Records drawn from a dataset:
◆ ◆ ◆ ◆ ◆
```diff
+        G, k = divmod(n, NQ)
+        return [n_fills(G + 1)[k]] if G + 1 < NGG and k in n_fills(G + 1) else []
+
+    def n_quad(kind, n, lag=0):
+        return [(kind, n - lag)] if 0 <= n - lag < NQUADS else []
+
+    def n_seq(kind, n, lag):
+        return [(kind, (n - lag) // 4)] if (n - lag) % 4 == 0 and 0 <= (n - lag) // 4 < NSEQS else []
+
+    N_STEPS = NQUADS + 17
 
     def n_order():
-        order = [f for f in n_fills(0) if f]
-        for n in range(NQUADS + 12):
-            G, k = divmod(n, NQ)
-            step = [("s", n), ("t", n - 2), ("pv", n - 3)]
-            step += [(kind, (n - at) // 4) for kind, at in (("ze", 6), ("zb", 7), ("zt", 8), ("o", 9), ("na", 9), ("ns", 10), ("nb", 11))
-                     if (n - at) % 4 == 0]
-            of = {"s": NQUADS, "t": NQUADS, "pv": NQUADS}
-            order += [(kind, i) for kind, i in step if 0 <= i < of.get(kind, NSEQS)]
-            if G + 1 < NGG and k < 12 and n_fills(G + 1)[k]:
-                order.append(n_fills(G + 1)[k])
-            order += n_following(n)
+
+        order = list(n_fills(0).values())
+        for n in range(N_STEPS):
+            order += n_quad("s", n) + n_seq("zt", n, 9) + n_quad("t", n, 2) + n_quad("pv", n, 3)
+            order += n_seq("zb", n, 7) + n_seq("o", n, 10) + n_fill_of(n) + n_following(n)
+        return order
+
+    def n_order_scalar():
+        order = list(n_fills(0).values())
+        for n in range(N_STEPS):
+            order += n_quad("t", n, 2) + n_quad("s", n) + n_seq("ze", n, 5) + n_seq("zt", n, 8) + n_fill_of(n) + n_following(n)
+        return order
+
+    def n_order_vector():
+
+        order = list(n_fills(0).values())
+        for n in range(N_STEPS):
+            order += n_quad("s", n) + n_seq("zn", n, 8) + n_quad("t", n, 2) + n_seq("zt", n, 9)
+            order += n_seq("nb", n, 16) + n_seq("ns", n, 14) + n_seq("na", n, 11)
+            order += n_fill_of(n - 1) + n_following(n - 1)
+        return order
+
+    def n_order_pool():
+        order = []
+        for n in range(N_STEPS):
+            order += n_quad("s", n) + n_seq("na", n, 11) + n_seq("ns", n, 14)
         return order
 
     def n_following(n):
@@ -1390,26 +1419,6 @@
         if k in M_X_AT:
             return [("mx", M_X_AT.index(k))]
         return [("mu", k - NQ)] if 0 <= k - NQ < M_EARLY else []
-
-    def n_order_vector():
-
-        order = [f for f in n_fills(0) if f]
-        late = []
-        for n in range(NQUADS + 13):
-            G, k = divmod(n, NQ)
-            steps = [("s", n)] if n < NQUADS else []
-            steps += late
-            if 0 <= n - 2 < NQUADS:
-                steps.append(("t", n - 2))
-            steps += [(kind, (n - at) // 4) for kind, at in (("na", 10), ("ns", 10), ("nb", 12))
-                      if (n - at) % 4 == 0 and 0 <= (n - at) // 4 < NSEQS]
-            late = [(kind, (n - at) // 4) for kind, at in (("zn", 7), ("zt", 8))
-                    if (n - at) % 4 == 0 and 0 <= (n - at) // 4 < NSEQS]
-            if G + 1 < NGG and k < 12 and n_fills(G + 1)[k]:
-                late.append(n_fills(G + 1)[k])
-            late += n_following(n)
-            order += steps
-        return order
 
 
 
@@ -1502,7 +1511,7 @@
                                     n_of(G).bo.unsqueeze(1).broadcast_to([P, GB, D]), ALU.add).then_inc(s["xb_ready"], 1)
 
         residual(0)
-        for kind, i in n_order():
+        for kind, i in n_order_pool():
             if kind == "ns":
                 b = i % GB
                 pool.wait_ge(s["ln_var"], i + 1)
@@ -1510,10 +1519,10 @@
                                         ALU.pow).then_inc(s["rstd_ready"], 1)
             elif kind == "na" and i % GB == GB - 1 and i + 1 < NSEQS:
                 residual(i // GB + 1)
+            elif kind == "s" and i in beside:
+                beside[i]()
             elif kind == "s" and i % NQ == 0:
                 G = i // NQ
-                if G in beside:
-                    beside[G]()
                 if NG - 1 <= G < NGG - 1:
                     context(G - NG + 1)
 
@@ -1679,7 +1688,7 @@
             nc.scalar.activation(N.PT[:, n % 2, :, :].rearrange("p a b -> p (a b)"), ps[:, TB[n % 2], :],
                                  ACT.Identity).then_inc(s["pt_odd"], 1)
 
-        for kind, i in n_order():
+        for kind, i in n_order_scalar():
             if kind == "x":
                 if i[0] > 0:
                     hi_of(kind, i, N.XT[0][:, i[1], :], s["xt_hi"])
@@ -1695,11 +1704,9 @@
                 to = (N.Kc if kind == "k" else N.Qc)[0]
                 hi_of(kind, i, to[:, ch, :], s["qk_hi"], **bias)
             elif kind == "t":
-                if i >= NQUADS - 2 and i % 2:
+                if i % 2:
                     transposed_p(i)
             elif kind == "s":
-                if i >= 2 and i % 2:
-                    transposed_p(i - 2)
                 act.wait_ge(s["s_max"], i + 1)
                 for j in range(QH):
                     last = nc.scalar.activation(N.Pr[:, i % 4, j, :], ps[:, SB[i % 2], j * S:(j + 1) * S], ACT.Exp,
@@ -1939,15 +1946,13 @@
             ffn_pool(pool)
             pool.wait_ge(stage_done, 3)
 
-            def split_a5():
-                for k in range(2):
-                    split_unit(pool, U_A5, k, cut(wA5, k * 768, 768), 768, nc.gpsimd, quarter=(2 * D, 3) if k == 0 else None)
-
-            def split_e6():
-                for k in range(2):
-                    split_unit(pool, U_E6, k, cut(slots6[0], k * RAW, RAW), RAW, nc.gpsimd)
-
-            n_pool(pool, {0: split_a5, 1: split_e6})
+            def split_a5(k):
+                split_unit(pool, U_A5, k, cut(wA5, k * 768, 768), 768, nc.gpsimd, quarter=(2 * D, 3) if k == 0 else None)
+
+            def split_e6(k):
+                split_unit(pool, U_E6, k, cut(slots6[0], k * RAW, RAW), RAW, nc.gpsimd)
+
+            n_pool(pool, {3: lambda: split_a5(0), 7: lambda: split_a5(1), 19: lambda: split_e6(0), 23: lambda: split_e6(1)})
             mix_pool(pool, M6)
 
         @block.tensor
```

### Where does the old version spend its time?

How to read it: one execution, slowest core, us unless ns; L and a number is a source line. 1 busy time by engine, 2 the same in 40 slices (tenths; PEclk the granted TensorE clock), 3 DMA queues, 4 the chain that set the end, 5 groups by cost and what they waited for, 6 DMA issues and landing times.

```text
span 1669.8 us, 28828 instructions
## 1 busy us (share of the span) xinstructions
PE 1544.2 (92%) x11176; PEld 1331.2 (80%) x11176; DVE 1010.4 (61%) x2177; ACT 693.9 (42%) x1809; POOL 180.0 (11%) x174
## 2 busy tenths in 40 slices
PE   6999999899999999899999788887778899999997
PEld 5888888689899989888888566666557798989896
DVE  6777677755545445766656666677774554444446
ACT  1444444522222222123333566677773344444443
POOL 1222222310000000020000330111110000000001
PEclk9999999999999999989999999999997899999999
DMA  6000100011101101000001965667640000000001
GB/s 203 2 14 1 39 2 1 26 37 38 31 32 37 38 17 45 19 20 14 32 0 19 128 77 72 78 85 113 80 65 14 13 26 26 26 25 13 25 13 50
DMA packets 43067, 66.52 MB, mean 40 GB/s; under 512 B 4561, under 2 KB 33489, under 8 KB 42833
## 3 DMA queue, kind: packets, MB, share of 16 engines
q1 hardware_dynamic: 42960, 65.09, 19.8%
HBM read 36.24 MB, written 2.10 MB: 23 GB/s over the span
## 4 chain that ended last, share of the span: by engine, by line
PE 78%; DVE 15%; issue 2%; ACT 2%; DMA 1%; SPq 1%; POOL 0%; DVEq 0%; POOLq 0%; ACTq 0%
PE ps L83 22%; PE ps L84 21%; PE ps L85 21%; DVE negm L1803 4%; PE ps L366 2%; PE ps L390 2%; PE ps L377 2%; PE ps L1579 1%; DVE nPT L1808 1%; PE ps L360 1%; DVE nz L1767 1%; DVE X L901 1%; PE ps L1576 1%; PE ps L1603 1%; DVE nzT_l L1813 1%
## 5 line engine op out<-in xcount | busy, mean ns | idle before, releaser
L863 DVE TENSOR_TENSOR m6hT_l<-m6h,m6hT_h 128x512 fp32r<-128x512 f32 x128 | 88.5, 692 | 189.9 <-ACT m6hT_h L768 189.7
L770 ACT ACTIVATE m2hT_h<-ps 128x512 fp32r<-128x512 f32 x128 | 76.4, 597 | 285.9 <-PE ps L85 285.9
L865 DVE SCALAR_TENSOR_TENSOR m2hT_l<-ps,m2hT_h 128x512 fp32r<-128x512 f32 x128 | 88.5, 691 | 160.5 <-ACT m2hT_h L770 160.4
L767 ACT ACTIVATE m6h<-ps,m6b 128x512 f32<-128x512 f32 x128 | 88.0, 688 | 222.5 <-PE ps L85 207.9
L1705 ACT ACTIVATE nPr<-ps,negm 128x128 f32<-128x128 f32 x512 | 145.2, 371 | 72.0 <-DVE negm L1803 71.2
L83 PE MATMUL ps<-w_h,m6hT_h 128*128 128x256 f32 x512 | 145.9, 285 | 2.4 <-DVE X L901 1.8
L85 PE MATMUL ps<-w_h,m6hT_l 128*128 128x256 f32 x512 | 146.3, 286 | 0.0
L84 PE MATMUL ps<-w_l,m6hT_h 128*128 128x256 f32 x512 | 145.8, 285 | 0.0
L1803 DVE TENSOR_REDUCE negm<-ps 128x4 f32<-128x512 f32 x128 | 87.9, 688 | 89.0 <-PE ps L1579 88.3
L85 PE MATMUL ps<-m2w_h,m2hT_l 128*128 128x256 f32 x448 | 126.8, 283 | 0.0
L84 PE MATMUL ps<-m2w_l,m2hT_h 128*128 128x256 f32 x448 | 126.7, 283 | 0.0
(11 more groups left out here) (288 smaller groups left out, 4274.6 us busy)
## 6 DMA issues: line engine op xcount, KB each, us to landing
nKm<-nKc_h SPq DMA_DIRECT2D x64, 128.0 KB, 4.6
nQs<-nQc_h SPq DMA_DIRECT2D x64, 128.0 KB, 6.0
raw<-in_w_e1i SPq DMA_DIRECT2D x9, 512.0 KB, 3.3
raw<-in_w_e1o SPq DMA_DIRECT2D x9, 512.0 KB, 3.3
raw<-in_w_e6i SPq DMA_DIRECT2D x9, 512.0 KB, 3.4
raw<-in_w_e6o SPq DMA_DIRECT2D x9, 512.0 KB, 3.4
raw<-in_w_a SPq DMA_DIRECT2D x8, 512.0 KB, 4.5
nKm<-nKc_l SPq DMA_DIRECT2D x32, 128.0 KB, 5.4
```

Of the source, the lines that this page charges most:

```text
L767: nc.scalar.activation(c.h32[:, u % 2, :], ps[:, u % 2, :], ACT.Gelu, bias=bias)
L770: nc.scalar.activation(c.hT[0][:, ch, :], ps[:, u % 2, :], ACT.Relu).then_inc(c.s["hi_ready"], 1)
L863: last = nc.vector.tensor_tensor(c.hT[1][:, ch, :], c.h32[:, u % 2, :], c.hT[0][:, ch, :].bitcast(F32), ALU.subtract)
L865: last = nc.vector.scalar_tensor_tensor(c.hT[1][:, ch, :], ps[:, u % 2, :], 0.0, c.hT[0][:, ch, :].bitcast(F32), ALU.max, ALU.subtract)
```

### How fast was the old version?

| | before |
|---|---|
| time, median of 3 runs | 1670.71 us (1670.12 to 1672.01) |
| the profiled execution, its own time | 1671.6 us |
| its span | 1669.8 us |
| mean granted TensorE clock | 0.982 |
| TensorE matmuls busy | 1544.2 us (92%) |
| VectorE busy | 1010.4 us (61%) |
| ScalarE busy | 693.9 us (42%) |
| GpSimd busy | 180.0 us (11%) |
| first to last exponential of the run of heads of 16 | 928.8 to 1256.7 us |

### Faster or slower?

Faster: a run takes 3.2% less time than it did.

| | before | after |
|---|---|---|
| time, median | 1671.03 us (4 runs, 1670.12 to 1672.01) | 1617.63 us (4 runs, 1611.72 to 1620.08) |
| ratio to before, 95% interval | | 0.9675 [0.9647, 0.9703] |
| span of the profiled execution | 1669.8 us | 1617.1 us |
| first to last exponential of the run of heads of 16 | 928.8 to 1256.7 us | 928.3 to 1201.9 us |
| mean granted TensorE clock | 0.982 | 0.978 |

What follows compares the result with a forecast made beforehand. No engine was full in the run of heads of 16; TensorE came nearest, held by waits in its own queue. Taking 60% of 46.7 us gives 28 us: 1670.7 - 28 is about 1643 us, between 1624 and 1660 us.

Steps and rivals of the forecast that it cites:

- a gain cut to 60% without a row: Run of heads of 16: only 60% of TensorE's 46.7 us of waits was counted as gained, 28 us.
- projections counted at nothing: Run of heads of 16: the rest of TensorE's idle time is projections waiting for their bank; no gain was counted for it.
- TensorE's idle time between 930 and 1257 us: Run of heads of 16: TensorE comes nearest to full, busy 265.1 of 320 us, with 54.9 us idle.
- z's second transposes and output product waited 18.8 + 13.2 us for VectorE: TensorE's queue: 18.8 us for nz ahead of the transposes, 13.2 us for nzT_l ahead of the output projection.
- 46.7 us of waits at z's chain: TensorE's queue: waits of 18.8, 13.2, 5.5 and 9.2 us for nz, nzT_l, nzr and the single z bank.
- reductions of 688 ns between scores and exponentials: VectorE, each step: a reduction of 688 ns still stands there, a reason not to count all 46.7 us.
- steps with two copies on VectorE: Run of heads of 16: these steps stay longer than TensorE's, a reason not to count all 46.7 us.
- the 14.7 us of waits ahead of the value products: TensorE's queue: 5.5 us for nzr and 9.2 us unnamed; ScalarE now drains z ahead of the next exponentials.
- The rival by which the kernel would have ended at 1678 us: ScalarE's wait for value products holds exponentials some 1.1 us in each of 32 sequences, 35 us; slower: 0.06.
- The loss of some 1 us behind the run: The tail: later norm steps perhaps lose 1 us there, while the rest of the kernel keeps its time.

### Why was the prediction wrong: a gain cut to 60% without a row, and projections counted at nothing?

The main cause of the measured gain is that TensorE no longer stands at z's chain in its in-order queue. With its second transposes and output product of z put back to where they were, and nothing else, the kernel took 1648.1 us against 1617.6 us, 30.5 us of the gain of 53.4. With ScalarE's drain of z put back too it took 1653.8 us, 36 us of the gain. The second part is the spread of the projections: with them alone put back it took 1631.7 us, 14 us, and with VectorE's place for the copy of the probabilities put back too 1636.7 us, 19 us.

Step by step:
◆ ◆ ◆ ◆ ◆
Every line that holds the word "runs" should be copied from the records above.

• **EXERCISE SOLUTION**
| time, median of 3 runs | 1670.71 us (1670.12 to 1672.01) |
| time, median | 1671.03 us (4 runs, 1670.12 to 1672.01) | 1617.63 us (4 runs, 1611.72 to 1620.08) |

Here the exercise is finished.